ELISSA NADWORNY, HOST:
In Arizona, members of the San Carlos Apache tribe are on a long protest march and run today. They're headed to the site of a planned copper mine, which would sit on land they consider sacred. As NPR's Kirk Siegler reports, this comes as a federal appeals court is expected to rule any day on whether the mine can move forward.
KIRK SIEGLER, BYLINE: On the remote high desert of Eastern Arizona, a couple dozen native runners gather for a holy ground blessing. San Carlos Apache elders in traditional dress offer prayers with eagle feathers tied to four wooden crosses fastened in the red dirt.
UNIDENTIFIED PEOPLE: (Chanting in non-English language).
SIEGLER: Elder Jerry Thomas says the run is a spiritual movement from the reservation to the Apache's ancestral land that the U.S. government excluded them from in an 1852 treaty.
JERRY THOMAS: Oak Flat is a holy ground. It's a holy place that we don't want destroyed.
SIEGLER: Oak Flat, where they believe their creator came from, is also the site of the planned Resolution Copper Mine. It was first greenlighted in 2015. When the late Senator John McCain got a federal land swap through congress, they gave an international mining company control of the site.
THOMAS: We're lost. We're fighting. We're fighting. We've been colonized. This is how I - this is how I look at it. This is how I've seen it.
SIEGLER: Required environmental review of the land swap was finished just before Donald Trump left office. As activists were suing, President Biden took over and halted the swap, calling for more review. In Indian Country, the land swap was seen as just another treaty violation. The U.S. government is supposed to protect the environment on ancestral land.
WENDSLER NOSIE SR.: I don't really have faith.
SIEGLER: The protest's leader, Wendsler Nosie Sr., is a former tribal chairman at San Carlos. He says the land swap is now federal law, so it's not clear what the Biden administration can really do besides promise more consultation with the tribes.
NOSIE: You know how like they say they're going to throw us a bone with a little bit of meat? You know, before they were just throwing us a bone.
SIEGLER: Now there's also a lot of pressure to open the copper mine and several more rare earth metals mines across the West that the country needs for its clean energy transition. Down the steep Red Rock Canyon from Oak Flat is the town of Superior, where Mila Besich's mining family goes back five generations.
MILA BESICH: When we're talking about electrical vehicle production, I mean, every commercial - every other commercial for the Super Bowl was about one of these electric vehicles. The copper for that has to come from somewhere.
SIEGLER: Besich is now Superior's mayor. She says while it's been waiting for the final go-ahead, the mining company has helped improve her town's infrastructure and cleaned up toxic messes left by previous companies. A Democrat, Besich is frustrated that Trump's environmental review was tabled.

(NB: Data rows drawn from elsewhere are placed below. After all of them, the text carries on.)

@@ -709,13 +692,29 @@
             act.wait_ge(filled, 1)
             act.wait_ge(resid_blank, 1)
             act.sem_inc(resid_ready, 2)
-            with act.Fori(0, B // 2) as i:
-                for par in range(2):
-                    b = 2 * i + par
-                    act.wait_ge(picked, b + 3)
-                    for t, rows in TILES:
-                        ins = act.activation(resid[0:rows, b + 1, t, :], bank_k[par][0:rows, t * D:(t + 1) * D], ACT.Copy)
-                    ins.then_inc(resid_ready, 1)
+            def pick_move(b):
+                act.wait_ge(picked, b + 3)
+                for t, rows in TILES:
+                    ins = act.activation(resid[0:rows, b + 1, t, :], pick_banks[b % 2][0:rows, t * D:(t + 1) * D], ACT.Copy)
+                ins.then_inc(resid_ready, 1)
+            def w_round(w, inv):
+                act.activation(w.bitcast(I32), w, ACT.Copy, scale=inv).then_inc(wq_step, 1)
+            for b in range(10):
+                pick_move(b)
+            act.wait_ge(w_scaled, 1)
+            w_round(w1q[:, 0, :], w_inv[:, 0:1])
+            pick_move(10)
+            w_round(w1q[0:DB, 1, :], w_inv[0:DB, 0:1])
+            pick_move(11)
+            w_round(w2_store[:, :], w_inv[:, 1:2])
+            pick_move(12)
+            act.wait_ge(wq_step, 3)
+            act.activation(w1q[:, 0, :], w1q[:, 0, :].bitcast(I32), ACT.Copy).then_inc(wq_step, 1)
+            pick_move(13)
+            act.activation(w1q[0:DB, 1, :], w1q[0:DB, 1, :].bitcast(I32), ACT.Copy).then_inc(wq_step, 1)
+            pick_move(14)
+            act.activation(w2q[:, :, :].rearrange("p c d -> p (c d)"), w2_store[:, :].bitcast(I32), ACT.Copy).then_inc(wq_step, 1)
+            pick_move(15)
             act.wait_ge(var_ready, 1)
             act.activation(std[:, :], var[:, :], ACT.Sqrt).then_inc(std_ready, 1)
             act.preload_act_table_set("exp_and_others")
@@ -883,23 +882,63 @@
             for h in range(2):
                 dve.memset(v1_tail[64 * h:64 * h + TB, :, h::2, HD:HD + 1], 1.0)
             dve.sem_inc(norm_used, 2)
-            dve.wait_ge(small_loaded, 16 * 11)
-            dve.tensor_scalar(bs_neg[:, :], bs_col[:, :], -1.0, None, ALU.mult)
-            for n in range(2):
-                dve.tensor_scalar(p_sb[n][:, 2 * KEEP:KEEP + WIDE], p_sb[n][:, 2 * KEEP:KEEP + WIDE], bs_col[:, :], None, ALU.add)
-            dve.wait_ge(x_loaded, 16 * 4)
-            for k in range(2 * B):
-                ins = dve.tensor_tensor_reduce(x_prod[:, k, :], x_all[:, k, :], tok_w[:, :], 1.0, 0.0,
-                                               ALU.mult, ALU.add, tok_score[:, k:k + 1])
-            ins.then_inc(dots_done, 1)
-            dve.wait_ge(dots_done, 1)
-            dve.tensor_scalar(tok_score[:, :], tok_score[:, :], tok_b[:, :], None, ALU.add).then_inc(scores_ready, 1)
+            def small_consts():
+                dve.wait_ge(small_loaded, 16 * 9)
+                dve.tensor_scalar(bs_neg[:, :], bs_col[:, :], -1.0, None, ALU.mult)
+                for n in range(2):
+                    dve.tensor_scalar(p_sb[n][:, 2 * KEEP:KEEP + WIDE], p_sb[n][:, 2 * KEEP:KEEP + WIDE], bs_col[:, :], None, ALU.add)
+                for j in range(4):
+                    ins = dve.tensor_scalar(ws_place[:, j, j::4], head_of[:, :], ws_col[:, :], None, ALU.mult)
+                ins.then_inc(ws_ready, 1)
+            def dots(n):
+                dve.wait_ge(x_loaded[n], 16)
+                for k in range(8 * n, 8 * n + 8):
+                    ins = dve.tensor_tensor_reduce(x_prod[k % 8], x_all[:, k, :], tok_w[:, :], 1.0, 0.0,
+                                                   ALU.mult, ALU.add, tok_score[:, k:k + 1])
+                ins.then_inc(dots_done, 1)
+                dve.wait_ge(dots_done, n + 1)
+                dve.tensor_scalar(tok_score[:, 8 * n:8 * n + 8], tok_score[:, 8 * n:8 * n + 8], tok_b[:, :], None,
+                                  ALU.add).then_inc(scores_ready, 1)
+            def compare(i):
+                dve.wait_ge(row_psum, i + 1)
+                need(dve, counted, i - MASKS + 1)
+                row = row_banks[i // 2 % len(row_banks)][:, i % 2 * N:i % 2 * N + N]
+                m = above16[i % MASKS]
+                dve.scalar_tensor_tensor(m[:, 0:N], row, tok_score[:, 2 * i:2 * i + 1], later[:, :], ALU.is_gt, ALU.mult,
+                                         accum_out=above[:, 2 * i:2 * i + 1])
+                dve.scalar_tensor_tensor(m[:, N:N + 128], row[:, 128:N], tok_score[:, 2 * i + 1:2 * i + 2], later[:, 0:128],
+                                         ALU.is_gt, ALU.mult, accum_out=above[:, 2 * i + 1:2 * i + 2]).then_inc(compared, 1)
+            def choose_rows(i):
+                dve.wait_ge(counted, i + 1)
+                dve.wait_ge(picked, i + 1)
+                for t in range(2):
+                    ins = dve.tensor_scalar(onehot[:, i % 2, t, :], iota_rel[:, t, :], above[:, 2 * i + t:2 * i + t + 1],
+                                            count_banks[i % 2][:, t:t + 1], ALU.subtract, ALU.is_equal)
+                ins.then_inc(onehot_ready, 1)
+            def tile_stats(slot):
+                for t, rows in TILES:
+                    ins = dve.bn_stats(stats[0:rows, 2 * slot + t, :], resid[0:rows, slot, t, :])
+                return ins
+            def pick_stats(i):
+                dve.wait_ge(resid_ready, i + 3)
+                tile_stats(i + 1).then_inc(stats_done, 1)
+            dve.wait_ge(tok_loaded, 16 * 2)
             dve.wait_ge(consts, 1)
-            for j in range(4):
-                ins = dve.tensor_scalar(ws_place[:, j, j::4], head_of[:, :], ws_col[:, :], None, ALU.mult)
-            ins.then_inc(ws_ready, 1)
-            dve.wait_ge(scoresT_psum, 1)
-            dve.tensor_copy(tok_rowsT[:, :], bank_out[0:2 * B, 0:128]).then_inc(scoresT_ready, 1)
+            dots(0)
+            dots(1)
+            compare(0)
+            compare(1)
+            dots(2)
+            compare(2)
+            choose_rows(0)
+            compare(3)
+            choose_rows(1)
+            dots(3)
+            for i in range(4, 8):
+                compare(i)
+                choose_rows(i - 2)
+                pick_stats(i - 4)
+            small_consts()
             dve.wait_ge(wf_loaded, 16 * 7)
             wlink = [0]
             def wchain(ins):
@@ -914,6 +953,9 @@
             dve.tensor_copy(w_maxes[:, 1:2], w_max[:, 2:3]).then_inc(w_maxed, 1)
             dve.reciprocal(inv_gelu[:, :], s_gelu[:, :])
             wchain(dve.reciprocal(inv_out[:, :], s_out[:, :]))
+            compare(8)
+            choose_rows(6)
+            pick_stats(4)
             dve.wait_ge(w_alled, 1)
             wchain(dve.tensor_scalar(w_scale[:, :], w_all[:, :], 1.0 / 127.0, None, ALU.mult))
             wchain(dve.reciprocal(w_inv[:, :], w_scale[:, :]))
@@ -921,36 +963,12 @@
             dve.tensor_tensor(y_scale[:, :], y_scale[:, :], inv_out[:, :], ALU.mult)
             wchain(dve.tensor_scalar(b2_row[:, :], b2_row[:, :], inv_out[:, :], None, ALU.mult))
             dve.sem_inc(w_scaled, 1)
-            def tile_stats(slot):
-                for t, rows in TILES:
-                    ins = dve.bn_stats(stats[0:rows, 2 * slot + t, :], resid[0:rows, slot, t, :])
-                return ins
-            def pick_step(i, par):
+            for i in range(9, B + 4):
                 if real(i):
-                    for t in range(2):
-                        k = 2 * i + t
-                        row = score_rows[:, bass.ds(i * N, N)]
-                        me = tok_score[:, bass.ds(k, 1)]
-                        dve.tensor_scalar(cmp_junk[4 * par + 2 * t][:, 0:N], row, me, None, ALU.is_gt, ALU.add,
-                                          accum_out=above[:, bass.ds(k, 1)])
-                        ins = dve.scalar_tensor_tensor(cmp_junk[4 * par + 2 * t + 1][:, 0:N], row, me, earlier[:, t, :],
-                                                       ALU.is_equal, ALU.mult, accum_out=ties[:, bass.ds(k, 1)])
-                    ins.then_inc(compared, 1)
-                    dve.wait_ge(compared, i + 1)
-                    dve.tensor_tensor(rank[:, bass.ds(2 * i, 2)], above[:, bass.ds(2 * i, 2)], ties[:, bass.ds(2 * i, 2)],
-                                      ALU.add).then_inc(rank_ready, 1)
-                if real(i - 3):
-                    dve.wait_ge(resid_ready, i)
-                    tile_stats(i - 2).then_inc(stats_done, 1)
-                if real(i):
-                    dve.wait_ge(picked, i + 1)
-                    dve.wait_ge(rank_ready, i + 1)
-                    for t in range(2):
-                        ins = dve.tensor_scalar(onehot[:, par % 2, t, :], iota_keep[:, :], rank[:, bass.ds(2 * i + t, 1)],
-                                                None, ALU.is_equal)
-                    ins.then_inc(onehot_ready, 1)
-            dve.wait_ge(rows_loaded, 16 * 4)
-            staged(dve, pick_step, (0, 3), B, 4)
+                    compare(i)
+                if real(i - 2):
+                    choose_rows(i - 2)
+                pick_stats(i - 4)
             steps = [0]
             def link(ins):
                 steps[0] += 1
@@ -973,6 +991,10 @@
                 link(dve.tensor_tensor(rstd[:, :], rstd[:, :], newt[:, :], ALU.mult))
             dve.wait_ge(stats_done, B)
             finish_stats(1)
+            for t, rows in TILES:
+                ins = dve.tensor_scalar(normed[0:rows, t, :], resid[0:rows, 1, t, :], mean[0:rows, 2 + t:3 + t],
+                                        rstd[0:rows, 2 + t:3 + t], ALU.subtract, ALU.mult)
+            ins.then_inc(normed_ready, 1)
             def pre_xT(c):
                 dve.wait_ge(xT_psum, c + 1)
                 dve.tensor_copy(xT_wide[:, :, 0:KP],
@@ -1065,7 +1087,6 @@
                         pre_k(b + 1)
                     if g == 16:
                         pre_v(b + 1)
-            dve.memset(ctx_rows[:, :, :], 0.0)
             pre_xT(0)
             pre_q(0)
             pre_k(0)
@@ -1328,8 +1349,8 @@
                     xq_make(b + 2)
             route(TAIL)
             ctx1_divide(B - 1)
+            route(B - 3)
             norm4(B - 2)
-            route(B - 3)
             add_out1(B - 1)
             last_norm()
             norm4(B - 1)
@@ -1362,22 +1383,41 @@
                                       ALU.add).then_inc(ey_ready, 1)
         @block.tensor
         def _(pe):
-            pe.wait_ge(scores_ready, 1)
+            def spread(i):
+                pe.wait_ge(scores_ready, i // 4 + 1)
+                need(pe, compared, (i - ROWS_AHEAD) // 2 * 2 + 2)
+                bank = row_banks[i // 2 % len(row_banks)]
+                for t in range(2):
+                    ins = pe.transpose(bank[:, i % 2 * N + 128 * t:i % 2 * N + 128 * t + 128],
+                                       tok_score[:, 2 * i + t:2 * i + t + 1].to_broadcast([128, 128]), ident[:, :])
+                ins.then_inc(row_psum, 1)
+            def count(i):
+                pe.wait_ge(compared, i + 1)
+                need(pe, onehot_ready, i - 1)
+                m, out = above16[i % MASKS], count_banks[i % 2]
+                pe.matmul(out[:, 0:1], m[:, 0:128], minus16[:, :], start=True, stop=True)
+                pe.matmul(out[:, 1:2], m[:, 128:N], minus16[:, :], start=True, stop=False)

BESICH: And because the administration pulled that back, they are holding this community back.
SIEGLER: The Biden administration is in a bind here. The U.S. needs more domestic copper, but the president also pledged to right a legacy of injustices against Native Americans.
NOSIE: OK, before I get the runners together, just a quick announcement.
SIEGLER: Early this morning, Wendsler Nosie Sr. gathered the mostly younger runners for the 40-mile trip to Oak Flat, where he has been camping for the past two years in protest of the mine.
NOSIE: And we originated from these places. So since they neglected to take care of it like they said they would, the promises they made to our great grandfathers, grandmothers, you know, I'm going home. And from that point, you know, whatever they want to do with me, well, let's see.
SIEGLER: Tribal members running from across the southwest are convening with Nosie at Oak Flat for a weekend of prayers, dances and songs.
Kirk Siegler, NPR News, San Carlos, Ariz.